I’ve been focusing on access networks, but CSPs will be able to extend this intelligent programmability to any resource in their environment—RAN, core, edge, satellite, cloud—reassembling them on the fly to meet different application needs. Effectively, you’ll give customers the ability to program their own custom network slices. And you’ll transform your network into a multipurpose platform for third-party integration and innovation, with connectivity that’s optimized, scalable, and on-demand.
Looking Ahead
At VMware, we’re taking steps to make this vision of converged, programmable connectivity a reality.

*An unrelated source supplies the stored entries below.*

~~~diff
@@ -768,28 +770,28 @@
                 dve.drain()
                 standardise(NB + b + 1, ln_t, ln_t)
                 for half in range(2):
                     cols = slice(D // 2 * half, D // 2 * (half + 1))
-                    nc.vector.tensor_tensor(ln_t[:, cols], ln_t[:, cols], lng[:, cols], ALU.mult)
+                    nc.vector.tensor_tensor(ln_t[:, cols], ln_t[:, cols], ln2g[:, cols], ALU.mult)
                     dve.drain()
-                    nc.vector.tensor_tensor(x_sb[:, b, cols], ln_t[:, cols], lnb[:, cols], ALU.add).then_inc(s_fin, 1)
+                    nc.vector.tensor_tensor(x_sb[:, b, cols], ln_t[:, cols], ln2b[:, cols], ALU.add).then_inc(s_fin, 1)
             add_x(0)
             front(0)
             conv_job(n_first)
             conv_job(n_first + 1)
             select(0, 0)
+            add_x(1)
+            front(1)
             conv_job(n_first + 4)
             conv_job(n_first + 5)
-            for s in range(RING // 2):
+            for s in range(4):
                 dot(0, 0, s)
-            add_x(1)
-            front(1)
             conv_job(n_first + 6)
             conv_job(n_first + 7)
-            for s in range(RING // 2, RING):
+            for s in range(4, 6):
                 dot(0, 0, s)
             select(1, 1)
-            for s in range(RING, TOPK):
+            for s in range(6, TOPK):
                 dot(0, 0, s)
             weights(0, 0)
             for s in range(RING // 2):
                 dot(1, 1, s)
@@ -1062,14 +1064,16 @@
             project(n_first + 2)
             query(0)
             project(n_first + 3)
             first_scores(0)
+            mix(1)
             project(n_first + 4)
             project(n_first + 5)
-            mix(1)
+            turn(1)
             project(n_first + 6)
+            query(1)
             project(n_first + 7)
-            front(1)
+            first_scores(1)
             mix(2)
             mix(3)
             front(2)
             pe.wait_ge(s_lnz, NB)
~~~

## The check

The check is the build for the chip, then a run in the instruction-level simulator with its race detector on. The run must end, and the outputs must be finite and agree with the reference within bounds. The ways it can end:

We’re working with CSPs and the broader ecosystem to open up network interfaces with secure, open APIs, and harmonize disparate underlay resources. These efforts build on steps that CSPs are already taking to make their networks more agile, automated, and programmable.
Now, by adding an intelligent overlay that can dynamically control those underlying resources based on simple, business-level directives, we’re building something truly transformational. Suddenly, CSPs will be able to create new customized services in minutes. They’ll empower enterprises and third-party developers to continually roll out innovative new use cases that take advantage of everything the converged network has to offer. And they’ll do all of it with a network that continually optimizes itself to be more secure, reliable, and sustainable.